Tunisie : les 3 millions de tonnes du défi ! (Vidéo)
Chaque année, près de 3 millions de tonnes de déchets s’accumulent en Tunisie, un chiffre qui illustre l’urgence écologique et sanitaire que traverse le pays. Derrière ce volume se cache une chaîne de traitement fragile, tiraillée entre des pratiques informelles ancestrales, des initiatives ponctuelles et l’absence criante d’une stratégie nationale structurée.
Le parcours chaotique des déchets
Le processus commence dans les rues, où les municipalités assurent la collecte des ordures ménagères. Vient ensuite l’étape de l’enfouissement, du transfert vers des centres de recyclage ou, ultime recours, leur arrivée dans des décharges de traitement. Mais avant même le passage des camions officiels, une autre collecte, invisible et pourtant essentielle, a lieu celle des « Barbacha ». Ces récupérateurs informels arpentent les quartiers, trient les poubelles à la recherche de plastique, de carton ou de métal, qu’ils revendent ensuite à des centres de recyclage. « Leur rôle est paradoxal », explique Wassim Chaabane, expert en gestion des déchets. « D’un côté, ils participent à réduire la quantité de déchets enfouis et à valoriser des matières premières. De l’autre, leur activité échappe à tout cadre sécurisé, sanitaire ou fiscal. »
L’échec du tri à la source
Si certains hôtels et établissements tentent de mettre en place un tri sélectif, ces initiatives restent marginales. Le véritable nœud du problème, selon Wassim Chaabane, réside dans l’absence généralisée de tri à la source.
« En Tunisie, le geste de tri chez les ménages ou les entreprises n’est pas encore entré dans les mœurs. Les infrastructures manquent, la sensibilisation est faible et les mécanismes de suivi sont quasi inexistants. Résultat : des centres de traitement submergés, un recyclage inefficace et une pollution qui s’aggrave. »

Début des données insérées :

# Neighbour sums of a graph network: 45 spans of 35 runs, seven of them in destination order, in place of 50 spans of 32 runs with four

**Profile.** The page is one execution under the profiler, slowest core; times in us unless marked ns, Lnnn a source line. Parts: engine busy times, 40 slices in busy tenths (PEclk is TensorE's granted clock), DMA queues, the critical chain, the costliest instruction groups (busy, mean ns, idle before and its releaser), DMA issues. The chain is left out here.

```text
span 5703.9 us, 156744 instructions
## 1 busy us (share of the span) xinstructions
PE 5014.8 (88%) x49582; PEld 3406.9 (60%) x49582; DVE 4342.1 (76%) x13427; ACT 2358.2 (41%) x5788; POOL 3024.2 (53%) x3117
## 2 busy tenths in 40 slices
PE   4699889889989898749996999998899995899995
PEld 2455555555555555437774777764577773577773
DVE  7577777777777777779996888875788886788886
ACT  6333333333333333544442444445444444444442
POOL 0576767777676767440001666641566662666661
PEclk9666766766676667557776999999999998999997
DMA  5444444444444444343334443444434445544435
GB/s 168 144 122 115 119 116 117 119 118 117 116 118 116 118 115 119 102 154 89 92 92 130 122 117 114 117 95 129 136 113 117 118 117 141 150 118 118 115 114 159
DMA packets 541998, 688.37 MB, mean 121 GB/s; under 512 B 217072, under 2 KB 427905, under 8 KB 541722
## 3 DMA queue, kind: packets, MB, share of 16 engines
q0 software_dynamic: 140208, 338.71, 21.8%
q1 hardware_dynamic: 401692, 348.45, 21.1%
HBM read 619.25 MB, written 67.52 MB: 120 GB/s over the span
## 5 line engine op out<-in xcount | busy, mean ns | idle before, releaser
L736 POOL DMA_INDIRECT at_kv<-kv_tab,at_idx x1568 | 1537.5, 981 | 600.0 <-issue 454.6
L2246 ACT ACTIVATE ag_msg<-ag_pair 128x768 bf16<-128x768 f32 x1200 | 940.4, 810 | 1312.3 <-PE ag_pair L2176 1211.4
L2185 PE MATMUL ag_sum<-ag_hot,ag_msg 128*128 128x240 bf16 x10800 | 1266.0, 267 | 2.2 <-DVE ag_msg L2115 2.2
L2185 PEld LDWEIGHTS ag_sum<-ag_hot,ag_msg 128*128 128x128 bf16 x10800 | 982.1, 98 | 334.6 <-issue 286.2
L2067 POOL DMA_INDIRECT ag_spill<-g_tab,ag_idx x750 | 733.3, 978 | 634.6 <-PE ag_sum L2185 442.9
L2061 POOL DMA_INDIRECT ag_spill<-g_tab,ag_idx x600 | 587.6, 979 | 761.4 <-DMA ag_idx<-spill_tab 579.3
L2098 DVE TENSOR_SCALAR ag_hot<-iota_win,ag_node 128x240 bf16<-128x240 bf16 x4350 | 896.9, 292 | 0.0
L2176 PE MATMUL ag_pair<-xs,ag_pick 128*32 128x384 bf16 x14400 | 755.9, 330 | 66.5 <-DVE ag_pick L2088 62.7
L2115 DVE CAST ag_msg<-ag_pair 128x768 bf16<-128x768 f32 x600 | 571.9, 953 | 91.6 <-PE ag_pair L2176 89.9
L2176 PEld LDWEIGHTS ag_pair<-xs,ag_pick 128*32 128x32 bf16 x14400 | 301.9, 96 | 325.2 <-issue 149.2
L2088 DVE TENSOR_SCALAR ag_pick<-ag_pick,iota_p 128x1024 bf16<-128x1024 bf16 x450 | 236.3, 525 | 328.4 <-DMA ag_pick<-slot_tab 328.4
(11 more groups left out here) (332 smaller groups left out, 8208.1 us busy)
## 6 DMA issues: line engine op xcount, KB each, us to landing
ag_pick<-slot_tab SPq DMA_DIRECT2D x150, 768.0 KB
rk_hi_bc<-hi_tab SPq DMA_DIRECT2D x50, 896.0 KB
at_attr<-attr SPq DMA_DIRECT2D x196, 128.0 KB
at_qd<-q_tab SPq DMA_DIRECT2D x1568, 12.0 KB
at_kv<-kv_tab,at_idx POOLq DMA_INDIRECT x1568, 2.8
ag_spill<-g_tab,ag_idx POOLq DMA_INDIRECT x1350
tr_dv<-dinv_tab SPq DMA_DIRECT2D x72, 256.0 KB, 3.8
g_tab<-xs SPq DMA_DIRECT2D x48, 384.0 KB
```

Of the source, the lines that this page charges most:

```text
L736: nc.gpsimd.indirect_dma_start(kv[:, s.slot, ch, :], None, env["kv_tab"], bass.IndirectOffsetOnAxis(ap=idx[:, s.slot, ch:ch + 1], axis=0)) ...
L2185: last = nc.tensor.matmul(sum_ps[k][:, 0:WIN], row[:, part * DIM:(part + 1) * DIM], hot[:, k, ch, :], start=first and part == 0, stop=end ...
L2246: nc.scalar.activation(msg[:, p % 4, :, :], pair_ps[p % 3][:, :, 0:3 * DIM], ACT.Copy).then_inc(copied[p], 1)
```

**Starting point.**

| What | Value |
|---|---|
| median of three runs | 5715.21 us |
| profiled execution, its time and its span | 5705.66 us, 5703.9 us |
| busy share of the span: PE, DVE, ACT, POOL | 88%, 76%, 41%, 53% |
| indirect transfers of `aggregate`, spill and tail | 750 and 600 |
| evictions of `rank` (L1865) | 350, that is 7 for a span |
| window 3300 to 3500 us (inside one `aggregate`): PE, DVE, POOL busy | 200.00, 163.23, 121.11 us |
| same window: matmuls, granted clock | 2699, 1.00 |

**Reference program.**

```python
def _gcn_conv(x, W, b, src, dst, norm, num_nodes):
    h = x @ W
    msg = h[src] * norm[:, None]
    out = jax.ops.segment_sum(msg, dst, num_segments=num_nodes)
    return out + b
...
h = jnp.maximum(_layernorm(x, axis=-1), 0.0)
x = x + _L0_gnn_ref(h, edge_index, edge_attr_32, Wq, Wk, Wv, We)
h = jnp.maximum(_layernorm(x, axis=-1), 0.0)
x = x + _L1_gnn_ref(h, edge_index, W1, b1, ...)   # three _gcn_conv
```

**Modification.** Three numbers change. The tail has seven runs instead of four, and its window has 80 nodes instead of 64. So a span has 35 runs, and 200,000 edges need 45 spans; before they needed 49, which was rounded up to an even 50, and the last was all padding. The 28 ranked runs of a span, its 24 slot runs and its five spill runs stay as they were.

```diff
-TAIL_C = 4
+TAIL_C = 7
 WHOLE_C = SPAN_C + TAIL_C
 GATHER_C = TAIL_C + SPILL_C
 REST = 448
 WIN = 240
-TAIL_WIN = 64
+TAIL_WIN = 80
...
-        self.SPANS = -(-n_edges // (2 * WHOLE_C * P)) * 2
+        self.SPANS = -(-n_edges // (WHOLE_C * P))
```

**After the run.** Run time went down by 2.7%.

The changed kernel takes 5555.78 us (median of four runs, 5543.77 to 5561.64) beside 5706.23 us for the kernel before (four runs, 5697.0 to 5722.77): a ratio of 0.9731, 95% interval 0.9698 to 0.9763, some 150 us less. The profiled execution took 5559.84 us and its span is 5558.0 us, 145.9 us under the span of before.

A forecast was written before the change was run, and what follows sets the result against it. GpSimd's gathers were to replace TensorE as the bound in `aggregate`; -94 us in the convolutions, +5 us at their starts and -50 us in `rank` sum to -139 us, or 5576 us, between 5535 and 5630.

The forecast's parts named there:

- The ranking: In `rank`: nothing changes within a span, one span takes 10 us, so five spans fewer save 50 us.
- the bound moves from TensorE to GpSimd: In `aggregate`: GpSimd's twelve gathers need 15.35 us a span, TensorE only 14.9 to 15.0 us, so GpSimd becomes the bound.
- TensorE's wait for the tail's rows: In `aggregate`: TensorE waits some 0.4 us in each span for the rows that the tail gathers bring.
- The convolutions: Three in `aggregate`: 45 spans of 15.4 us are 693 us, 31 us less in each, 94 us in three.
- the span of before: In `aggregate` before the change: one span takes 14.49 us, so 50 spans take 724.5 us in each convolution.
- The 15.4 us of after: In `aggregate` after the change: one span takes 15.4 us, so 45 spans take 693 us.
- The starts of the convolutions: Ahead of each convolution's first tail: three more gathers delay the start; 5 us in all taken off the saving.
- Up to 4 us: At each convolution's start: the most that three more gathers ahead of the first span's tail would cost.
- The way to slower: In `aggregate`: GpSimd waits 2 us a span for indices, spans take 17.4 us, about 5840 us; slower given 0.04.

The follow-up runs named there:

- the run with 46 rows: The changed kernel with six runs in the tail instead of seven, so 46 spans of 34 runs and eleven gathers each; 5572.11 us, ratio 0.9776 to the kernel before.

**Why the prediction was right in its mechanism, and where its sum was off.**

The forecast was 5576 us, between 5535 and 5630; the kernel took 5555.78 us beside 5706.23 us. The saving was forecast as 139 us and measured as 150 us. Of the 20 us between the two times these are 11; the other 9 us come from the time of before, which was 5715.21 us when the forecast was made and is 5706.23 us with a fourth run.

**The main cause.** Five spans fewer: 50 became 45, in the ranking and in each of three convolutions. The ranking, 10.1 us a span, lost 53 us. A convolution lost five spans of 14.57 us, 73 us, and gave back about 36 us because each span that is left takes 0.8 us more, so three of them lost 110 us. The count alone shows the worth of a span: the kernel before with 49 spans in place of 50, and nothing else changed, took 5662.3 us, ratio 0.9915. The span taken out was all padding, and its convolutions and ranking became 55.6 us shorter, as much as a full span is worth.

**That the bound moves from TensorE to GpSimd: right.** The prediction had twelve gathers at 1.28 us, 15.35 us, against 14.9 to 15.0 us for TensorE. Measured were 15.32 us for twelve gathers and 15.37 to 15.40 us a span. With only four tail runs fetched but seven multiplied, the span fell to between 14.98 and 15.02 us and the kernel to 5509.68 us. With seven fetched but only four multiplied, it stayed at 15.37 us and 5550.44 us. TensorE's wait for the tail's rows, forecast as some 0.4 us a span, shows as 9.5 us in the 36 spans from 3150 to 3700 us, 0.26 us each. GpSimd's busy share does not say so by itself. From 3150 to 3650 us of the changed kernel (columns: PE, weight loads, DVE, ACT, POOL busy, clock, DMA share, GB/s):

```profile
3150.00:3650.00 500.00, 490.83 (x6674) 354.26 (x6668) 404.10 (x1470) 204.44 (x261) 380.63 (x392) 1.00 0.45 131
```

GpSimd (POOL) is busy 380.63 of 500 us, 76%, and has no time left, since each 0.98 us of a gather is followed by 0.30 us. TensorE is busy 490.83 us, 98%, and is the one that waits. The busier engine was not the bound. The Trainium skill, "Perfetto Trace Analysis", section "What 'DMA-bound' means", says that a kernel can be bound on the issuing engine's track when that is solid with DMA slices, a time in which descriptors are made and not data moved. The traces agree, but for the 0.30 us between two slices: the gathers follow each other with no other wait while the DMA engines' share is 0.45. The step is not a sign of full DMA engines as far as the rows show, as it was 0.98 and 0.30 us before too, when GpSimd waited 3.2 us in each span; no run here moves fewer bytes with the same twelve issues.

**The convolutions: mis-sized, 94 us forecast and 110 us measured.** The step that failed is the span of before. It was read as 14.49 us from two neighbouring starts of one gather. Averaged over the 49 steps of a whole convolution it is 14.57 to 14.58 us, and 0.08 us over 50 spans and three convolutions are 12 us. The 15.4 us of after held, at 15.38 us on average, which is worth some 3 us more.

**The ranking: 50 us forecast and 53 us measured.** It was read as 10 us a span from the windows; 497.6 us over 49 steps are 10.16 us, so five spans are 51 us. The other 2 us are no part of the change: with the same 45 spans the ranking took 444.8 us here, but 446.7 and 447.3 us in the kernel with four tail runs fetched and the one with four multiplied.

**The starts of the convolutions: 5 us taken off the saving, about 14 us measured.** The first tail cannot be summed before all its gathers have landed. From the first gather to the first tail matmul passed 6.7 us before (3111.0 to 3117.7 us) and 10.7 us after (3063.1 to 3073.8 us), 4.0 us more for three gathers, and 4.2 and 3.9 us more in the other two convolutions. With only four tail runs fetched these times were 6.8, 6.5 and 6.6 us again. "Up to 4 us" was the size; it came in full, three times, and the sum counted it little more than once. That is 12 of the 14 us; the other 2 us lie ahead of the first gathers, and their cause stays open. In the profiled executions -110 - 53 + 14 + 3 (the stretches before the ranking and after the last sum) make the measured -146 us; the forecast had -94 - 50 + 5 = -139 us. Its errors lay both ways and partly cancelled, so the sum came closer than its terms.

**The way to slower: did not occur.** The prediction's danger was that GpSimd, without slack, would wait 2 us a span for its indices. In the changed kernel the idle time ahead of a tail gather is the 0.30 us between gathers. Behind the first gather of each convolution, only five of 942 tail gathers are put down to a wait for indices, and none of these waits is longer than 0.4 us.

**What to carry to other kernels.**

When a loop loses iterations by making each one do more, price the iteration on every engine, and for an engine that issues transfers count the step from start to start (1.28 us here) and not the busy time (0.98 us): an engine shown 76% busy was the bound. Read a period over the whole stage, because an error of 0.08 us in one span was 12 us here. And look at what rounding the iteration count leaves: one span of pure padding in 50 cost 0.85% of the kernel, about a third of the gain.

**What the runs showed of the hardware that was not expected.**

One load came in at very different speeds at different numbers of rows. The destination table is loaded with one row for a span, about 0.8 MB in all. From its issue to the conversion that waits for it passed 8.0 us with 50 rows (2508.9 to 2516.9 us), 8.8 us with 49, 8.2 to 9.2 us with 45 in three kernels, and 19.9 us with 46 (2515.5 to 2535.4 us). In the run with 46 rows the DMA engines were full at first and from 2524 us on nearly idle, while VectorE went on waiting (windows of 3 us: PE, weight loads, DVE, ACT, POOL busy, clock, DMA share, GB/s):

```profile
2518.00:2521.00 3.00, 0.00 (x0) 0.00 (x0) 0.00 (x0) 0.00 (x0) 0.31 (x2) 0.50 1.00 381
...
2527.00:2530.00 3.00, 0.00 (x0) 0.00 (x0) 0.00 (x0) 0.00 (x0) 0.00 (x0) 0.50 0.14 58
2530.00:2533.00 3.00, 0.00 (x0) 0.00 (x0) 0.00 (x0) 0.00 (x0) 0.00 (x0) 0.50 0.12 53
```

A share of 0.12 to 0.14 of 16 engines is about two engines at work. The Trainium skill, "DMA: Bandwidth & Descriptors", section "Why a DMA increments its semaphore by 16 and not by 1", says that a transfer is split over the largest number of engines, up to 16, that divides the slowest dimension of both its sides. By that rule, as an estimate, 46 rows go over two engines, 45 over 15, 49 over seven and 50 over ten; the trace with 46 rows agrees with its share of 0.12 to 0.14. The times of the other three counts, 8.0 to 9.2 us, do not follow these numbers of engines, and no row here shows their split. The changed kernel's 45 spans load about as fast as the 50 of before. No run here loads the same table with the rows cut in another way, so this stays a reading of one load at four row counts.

Plusieurs facteurs expliquent ce retard : manque de volonté politique, budget limité, absence de filières organisées de valorisation et défiance des citoyens. « Sans tri à la source, le système ne peut pas être performant. On ne peut pas gérer 3 millions de tonnes de déchets de manière artisanale ou partielle. »
Face au chaos des déchets qui submerge la Tunisie, le constat est sans appel. Le pays est pris en tenaille entre une urgence écologique grandissante et un système de traitement défaillant, où l’initiative informelle des « Barbacha » compense, non sans paradoxe, les carences d’une stratégie nationale absente.
Le diagnostic posé par l’expert est clair, tant que le tri à la source ne sera pas érigé en priorité nationale et intégré dans les habitudes des Tunisiens, toute amélioration restera illusoire. La solution ne réside pas dans des actions ponctuelles, mais dans la construction d’une filière structurée, portée par une volonté politique ferme, un budget dédié et une campagne de sensibilisation massive.
Le défi est de taille, mais l’inaction a un coût bien plus élevé, tant pour la santé des citoyens que pour l’avenir environnemental du pays. Gérer 3 millions de tonnes de déchets demande plus que des rustines, cela exige une refonte complète du système, où chaque maillon, de la maison au centre de traitement, deviendrait enfin un acteur d’une économie circulaire à inventer.